TDEs are probably quite common in our universe, although only a few have been detected so far. For example, in 2018, astronomers announced the first direct image of the aftermath of a star shredded by a black hole 20 million times more massive than our Sun, in a pair of colliding galaxies called Arp 299 at around 150 million d light years from Earth. And last fall, astronomers recorded the final agony of a star torn apart by a supermassive black hole, publishing the find in Nature Astronomy.

The glow of the latter TDE was first detected on April 9, 2019 by the Zwicky Transient Facility (ZTF) at the Mount Palomar Observatory in California, which has spotted more than 30 such events since it went online. in 2018. Almost five months later, in October On January 1, 2019, the IceCube neutrino observatory at the South Pole recorded the signal of a high-energy neutrino coming from the same direction as the TDE. How energetic was that? DESY co-author Anna Franckowiak fixed the energy at over 100 teraelectronvolts (TEV), 10 times the maximum energy for subatomic particles that can be produced by the Large Hadron Collider.

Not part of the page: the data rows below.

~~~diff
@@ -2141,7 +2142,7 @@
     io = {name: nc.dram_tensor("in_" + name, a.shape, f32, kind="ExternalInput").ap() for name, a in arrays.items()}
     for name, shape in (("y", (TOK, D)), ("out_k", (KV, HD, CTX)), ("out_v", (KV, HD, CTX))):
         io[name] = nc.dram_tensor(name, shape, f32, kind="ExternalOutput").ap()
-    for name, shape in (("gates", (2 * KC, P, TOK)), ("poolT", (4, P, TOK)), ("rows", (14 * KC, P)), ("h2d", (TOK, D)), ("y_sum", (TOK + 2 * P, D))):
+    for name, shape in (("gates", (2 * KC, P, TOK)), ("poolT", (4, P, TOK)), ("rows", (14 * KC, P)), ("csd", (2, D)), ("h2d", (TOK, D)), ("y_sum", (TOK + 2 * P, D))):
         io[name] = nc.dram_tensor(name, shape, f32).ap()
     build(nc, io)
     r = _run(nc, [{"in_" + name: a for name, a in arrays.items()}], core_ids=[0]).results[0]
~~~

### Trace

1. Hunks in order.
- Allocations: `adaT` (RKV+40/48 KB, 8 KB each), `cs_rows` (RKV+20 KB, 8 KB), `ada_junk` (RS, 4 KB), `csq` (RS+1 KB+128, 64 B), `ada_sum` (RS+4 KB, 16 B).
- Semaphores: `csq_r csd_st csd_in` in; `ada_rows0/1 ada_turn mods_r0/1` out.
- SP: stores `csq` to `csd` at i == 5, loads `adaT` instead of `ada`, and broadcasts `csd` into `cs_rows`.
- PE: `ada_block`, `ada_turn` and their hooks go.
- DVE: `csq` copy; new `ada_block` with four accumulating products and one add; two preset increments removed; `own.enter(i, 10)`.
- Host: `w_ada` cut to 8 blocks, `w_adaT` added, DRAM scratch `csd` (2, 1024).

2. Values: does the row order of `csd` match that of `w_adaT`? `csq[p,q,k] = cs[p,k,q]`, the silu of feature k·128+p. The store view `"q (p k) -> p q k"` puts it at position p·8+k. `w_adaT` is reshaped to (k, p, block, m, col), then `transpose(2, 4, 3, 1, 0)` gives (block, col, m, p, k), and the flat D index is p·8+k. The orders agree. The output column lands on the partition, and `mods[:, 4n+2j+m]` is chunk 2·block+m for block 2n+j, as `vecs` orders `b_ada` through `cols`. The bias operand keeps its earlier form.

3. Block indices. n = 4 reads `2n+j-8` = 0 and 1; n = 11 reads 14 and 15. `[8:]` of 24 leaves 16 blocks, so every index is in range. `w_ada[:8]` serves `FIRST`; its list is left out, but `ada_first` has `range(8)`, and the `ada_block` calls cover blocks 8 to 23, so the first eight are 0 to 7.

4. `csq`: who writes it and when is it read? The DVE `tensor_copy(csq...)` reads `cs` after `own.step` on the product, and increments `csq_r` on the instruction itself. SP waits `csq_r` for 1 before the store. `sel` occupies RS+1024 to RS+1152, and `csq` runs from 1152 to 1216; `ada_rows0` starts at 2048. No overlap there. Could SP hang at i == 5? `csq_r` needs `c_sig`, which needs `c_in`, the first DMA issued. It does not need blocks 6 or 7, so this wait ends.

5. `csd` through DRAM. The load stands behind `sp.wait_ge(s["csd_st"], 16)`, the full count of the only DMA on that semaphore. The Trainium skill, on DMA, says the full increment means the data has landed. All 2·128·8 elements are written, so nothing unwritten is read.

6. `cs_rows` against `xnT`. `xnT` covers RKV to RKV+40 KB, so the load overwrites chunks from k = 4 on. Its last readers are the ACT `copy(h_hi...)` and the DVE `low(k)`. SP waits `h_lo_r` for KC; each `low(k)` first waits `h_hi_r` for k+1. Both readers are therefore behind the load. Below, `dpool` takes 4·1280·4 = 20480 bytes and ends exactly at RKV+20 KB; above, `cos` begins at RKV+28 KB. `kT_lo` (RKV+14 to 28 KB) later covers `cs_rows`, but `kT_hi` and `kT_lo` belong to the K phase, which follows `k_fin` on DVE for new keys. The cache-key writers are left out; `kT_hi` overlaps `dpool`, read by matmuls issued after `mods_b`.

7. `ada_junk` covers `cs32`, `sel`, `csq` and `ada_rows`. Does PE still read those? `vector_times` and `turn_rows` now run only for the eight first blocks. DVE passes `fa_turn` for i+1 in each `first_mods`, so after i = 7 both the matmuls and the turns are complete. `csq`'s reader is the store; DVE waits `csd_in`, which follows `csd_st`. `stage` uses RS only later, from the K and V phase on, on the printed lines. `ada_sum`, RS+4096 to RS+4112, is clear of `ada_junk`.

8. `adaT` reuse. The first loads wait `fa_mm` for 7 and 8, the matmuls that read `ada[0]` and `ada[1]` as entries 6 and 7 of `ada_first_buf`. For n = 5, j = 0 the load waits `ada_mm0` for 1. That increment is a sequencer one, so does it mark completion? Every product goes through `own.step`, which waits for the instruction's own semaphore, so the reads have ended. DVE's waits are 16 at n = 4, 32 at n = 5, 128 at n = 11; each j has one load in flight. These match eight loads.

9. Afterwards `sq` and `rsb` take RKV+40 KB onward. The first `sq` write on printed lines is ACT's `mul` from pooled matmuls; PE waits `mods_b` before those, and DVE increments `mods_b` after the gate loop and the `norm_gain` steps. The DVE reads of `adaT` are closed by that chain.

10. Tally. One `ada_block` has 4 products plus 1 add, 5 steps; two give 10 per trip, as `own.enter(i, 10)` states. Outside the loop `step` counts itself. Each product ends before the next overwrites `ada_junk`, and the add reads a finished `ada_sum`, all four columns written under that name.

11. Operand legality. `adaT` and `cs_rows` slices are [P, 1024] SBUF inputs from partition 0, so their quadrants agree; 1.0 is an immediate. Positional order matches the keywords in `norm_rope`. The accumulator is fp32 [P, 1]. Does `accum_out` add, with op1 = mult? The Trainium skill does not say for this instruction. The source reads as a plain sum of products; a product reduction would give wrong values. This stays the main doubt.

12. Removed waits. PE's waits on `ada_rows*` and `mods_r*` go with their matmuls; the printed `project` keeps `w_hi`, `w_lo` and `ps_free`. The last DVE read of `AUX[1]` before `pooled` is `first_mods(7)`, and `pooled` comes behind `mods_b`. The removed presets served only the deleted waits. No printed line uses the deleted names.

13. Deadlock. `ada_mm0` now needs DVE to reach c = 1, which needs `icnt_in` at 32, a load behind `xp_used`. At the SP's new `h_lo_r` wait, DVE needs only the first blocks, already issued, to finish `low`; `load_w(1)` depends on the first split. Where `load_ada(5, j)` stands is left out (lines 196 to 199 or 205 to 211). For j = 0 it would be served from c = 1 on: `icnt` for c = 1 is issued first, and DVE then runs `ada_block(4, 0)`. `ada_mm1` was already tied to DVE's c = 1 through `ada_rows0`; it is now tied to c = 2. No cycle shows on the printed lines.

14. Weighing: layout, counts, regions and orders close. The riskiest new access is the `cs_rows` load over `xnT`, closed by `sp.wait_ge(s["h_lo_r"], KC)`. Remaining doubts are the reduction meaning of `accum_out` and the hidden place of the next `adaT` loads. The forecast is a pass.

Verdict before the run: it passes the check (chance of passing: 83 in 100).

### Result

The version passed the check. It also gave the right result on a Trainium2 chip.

The probability of detecting this solitary high-energy neutrino was only 1 in 500. “This is the first neutrino linked to a tidal disturbance event, and it gives us valuable evidence,” said Stein. “Tidal disturbance events are not well understood. Detection of the neutrino indicates the existence of a central and powerful motor near the accretion disk, spewing out fast particles. And the combined analysis of the telescope data radio, optical and ultraviolet gives us more evidence that TDE acts as a gigantic particle accelerator. “

This is yet another example of all the new knowledge to be gained by combining multiple data sources to get different perspectives on the same celestial event. “The combined observations demonstrate the power of multi-messenger astronomy,” said co-author Marek Kowalski of DESY and Humboldt University in Berlin. “Without the detection of the tidal disturbance event, the neutrino would be just one of many. And without the neutrino, observing the tidal disturbance event would be just one of many. It was only through the combination that we could find the accelerator and learn something. new about the processes inside. “

As for the future, “we may only see the tip of the iceberg here. In the future, we expect to find many more associations between high energy neutrinos and their sources, ”said Francis Halzen of the University of Wisconsin-Madison. who was not directly involved in the study. “A new generation of telescopes is being built that will provide greater sensitivity to TDEs and other prospective neutrino sources. Even more essential is the planned expansion of the IceCube neutrino detector which would increase the number of detections of at least ten times. cosmic neutrinos. “

DOI: Astronomy of Nature, 2021. 10.1038 / s41550-020-01295-8

DOI: Nature Astronomy, 2021. 10.1038 / s41550-021-01305-3 (About DOIs).